Я не знаю в точности, при каких обстоятельствах он ранил руку. Он не любил говорить об этом. И вообще о последнем периоде своей московской жизни. Как-то в разговоре он упомянул мимоходом, что окончание школы совпало у него с потерей родителей.
Не ведаю, где, у кого жил в Москве юноша. В институт принят не был, поступил на завод в ученики токаря. Напрягая все свое воображение, всю фантазию, не могу представить себе Алика возле станка. Недолго он потокарил! Сорвался трансмиссионный приводной ремень, он пытался накинуть его на шкив, набросил, но не успел выхватить руки́. Вроде бы так это было, вроде бы… Читатель должен простить мне приблизительность биографических сведений об Алике. Кстати, я ведь и не знал его взрослого имени. Александр? А кто-то говорил мне, что Арнольд. Может быть.

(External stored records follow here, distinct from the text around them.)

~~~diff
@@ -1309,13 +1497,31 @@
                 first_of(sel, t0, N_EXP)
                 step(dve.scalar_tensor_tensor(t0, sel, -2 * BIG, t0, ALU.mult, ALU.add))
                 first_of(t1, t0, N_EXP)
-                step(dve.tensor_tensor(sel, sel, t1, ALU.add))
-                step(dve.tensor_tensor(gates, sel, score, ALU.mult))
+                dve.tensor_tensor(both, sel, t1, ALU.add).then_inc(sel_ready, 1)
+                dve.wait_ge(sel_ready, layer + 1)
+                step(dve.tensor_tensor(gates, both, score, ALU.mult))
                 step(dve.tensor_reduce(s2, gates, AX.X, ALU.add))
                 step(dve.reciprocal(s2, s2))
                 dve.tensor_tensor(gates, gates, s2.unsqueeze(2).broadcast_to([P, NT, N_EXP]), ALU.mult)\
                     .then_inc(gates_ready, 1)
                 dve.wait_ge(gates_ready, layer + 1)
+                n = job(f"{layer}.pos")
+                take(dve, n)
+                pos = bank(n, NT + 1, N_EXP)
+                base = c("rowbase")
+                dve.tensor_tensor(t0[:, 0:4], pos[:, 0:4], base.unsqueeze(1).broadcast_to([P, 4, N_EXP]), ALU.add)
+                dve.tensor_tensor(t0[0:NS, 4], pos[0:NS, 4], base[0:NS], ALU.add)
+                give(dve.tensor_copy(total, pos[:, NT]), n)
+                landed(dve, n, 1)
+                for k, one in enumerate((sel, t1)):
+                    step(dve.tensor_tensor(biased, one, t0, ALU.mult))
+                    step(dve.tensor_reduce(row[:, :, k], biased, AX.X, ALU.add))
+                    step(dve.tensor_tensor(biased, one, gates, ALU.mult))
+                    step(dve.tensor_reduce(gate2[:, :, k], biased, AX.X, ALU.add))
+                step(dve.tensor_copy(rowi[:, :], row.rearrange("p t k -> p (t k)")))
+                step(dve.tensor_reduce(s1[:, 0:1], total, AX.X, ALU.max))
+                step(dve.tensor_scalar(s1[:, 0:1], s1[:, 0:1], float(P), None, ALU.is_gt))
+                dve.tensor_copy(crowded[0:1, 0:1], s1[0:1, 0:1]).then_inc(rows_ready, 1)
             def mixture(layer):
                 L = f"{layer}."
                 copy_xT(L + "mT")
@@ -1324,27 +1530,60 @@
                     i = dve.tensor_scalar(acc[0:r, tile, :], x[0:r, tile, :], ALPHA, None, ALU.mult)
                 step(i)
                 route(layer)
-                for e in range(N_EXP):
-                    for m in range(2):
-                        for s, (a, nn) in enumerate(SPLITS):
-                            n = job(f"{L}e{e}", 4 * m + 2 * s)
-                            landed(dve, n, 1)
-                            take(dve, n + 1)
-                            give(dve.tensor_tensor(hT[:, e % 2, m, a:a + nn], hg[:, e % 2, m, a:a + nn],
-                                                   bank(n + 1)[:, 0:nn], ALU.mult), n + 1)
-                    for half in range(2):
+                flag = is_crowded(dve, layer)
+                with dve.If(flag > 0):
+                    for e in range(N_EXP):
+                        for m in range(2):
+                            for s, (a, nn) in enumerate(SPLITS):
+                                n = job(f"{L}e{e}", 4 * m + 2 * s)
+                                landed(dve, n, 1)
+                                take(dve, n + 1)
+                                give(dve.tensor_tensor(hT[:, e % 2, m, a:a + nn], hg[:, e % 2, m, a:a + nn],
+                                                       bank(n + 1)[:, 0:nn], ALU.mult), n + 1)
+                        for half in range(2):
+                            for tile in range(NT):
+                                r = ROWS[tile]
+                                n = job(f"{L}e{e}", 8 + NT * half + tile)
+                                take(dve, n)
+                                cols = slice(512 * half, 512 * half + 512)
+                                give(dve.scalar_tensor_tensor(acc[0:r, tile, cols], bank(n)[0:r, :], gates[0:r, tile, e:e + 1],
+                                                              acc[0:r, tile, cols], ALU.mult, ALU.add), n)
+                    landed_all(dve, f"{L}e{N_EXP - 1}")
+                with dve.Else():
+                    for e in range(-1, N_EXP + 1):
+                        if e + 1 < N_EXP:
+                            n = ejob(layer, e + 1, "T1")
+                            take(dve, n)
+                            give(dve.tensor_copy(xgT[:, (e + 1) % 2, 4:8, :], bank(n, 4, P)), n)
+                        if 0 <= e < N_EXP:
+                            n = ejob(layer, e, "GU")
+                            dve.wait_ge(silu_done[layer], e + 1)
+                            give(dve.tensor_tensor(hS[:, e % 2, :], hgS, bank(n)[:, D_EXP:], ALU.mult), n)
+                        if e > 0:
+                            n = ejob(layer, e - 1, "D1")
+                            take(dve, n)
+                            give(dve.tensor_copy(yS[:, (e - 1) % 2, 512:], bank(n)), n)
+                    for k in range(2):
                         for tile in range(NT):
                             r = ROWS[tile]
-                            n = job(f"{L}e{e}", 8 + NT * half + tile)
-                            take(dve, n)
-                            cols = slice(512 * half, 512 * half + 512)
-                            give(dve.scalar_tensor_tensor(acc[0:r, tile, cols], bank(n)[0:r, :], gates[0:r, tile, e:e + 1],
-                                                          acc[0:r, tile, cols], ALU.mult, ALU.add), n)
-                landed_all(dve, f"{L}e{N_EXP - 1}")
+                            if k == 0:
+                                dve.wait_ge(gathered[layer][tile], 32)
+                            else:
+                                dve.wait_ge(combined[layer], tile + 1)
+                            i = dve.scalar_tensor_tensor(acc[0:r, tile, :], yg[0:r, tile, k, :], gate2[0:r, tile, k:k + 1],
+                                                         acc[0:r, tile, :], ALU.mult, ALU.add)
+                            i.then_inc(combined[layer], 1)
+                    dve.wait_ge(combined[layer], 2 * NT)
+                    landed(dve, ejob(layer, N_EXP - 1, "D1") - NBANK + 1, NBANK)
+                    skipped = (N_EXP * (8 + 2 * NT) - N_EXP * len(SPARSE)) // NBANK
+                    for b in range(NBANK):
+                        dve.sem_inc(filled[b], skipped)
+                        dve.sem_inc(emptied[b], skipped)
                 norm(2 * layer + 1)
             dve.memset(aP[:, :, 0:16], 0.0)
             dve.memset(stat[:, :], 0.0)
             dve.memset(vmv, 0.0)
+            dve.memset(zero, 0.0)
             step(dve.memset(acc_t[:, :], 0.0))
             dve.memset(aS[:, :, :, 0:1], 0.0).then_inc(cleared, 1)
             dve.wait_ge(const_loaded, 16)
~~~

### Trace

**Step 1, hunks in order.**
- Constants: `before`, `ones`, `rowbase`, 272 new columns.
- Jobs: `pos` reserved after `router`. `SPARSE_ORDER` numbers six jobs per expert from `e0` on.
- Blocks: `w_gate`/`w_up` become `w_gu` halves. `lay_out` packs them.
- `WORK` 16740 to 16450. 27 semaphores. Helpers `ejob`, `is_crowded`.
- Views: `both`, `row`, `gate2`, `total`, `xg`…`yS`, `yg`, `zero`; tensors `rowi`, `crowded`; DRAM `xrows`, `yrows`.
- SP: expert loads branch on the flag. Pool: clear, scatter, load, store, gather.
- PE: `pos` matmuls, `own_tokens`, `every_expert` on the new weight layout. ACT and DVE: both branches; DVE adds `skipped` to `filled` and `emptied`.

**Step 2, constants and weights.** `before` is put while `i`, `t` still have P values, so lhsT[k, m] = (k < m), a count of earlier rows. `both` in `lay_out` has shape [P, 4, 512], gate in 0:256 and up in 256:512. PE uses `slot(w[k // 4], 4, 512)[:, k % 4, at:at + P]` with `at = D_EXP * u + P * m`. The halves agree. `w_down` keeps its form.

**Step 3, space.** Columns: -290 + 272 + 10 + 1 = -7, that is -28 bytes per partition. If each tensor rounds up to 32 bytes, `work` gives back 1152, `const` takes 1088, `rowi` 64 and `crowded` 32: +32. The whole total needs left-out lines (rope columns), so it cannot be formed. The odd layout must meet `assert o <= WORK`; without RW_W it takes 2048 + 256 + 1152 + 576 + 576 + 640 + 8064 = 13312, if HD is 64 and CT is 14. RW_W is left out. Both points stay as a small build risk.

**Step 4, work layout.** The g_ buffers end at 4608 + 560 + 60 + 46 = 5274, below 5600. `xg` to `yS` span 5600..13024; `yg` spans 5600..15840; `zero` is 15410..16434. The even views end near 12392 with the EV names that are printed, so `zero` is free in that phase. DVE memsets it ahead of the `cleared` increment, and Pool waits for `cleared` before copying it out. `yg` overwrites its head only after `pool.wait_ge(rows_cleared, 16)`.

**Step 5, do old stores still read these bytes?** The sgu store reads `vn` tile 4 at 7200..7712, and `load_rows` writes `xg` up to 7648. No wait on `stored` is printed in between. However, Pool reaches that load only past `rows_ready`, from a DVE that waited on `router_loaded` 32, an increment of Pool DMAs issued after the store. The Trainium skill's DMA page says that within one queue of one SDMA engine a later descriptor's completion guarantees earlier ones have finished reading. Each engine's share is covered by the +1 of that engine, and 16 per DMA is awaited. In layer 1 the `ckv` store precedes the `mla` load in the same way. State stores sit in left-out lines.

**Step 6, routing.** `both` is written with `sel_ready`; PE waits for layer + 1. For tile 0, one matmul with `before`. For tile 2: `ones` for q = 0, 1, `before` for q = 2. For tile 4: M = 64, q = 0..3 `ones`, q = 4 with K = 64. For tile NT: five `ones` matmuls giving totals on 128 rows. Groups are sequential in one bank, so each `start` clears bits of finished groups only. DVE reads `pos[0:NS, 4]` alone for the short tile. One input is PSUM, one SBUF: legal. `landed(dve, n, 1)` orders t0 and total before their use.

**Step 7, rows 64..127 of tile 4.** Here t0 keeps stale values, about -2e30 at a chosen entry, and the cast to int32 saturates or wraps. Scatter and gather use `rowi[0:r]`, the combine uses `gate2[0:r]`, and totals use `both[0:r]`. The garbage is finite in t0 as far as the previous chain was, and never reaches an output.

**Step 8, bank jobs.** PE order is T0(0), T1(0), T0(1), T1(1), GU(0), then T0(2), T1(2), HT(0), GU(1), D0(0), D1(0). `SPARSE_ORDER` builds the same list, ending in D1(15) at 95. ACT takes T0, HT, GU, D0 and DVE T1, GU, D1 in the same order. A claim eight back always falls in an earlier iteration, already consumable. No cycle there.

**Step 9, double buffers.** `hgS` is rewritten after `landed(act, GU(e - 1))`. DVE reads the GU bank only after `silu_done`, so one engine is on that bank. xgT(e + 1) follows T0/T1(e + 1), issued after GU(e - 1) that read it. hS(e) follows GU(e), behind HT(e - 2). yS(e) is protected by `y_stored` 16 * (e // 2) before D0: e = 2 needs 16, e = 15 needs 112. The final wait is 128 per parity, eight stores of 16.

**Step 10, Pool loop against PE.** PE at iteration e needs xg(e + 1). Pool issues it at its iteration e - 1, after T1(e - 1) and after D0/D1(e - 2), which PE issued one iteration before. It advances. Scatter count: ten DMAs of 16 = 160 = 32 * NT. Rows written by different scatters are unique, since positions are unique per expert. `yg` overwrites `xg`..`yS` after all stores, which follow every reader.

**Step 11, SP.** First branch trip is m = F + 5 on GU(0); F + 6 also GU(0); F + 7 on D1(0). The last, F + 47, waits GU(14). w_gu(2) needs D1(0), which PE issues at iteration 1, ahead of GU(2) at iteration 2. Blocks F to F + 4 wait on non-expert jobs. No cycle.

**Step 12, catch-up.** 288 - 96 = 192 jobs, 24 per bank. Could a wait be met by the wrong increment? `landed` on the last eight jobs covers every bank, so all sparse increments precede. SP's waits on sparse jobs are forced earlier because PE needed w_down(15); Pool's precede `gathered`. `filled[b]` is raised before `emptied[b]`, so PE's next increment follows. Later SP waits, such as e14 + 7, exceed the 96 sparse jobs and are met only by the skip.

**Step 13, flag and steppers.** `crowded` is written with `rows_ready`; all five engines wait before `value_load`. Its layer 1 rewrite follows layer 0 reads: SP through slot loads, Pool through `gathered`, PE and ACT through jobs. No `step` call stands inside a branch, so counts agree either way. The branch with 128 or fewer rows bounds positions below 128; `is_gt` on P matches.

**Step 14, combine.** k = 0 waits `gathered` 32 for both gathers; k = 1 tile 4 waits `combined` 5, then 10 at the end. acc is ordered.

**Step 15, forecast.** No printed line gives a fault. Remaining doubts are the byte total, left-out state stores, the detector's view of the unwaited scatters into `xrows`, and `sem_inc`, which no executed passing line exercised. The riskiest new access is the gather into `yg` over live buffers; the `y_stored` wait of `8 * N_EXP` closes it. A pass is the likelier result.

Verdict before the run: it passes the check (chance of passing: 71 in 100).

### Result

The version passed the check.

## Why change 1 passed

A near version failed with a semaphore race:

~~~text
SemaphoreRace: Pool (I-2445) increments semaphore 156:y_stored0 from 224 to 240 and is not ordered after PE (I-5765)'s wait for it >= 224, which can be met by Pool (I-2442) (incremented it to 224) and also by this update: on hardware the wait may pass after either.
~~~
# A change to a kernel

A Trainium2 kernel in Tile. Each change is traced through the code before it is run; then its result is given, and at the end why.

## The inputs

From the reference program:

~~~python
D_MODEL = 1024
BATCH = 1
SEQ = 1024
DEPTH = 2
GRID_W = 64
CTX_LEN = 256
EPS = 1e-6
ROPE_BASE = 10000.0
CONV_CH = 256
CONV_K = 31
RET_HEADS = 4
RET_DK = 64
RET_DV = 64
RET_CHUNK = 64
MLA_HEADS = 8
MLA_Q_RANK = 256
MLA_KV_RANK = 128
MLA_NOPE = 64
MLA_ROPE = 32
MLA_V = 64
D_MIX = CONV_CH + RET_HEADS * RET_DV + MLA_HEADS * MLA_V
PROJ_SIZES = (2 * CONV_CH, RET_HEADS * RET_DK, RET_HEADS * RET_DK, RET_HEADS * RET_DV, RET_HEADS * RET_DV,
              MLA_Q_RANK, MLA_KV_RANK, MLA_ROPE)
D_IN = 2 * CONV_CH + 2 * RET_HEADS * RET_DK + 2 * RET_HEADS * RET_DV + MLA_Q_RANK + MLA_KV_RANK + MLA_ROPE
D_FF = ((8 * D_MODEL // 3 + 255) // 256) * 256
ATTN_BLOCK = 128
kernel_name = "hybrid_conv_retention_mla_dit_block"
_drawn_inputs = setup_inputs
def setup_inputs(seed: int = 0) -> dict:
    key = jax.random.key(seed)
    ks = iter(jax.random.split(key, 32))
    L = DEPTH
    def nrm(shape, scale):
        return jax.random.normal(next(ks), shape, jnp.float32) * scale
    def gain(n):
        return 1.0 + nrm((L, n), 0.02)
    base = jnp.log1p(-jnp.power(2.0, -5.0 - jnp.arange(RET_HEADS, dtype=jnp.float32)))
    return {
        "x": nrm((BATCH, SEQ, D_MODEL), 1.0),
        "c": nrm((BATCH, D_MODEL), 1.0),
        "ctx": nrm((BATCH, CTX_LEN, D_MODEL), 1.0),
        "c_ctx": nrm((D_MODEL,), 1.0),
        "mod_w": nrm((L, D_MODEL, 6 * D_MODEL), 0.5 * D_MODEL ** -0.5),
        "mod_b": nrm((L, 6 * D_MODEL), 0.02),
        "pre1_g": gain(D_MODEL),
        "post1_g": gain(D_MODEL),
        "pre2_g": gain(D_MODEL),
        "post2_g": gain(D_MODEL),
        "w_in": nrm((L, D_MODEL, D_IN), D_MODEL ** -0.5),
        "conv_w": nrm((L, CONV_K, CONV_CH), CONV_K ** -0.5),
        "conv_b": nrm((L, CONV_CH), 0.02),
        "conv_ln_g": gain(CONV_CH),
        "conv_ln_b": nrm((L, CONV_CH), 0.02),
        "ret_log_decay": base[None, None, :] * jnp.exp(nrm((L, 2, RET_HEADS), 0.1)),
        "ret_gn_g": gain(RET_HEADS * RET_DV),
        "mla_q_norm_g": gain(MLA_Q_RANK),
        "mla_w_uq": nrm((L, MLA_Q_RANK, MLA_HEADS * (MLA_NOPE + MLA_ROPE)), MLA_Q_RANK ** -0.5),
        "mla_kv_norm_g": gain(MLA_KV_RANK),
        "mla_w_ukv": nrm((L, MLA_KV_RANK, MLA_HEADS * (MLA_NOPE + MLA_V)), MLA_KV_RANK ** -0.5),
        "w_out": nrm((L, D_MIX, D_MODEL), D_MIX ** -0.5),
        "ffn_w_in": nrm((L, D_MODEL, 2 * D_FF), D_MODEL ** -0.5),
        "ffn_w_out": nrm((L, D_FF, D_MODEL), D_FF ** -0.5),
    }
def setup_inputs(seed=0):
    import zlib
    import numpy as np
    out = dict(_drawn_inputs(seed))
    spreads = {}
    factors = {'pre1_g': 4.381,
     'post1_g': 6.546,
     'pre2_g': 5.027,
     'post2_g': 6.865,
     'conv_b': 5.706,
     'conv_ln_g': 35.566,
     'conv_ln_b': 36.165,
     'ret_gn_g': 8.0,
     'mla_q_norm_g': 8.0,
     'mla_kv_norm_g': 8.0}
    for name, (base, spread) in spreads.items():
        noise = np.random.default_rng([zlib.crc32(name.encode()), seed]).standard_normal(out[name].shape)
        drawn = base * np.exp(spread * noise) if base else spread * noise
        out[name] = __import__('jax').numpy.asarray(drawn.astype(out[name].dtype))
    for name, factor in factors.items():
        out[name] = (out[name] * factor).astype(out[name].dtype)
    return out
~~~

Отношения, которые у нас возникли, я не решаюсь обозначить понятием дружбы. И не только потому, что оно подверглось нынче инфляции, измельчало. Нет, в дружбу, как я ее понимал и продолжаю понимать, наше общение не перешло. Да и приятельством не стало. Так чем же оно было? Меня не покидало ощущение, что я Алику не интересен, во всяком случае не в такой мере любопытен, как он мне. И не то чтобы он проявлял высокомерие, менторство, что ли, я бы этого не потерпел, но определенная полоса отчуждения, как на железной дороге, лежала меж нами. И если я порой переступал ее, то Алик держался на постоянной грани, не придвигаясь ко мне. Мы часто, как в первый день, бродили по Летнему саду — вдоль Лебяжьей канавки, вдоль Невы и Фонтанки, и он громко читал стихи, не замечая гуляющих и сидящих на скамейках, которые останавливались или приподнимались, глядя нам вослед. Я бывал у Алика дома, познакомился с его двумя тетушками, сестрами матери, к которым он приехал после долгого пребывания в больнице погостить и остался навсегда. Раз-другой и он зашел ко мне, мы выходили на мамин балкон, и Алик громко читал стихи, не замечая прохожих внизу, которые приостанавливались и глядели вверх, а некоторые задерживались иод балконом, слушая, как он читает.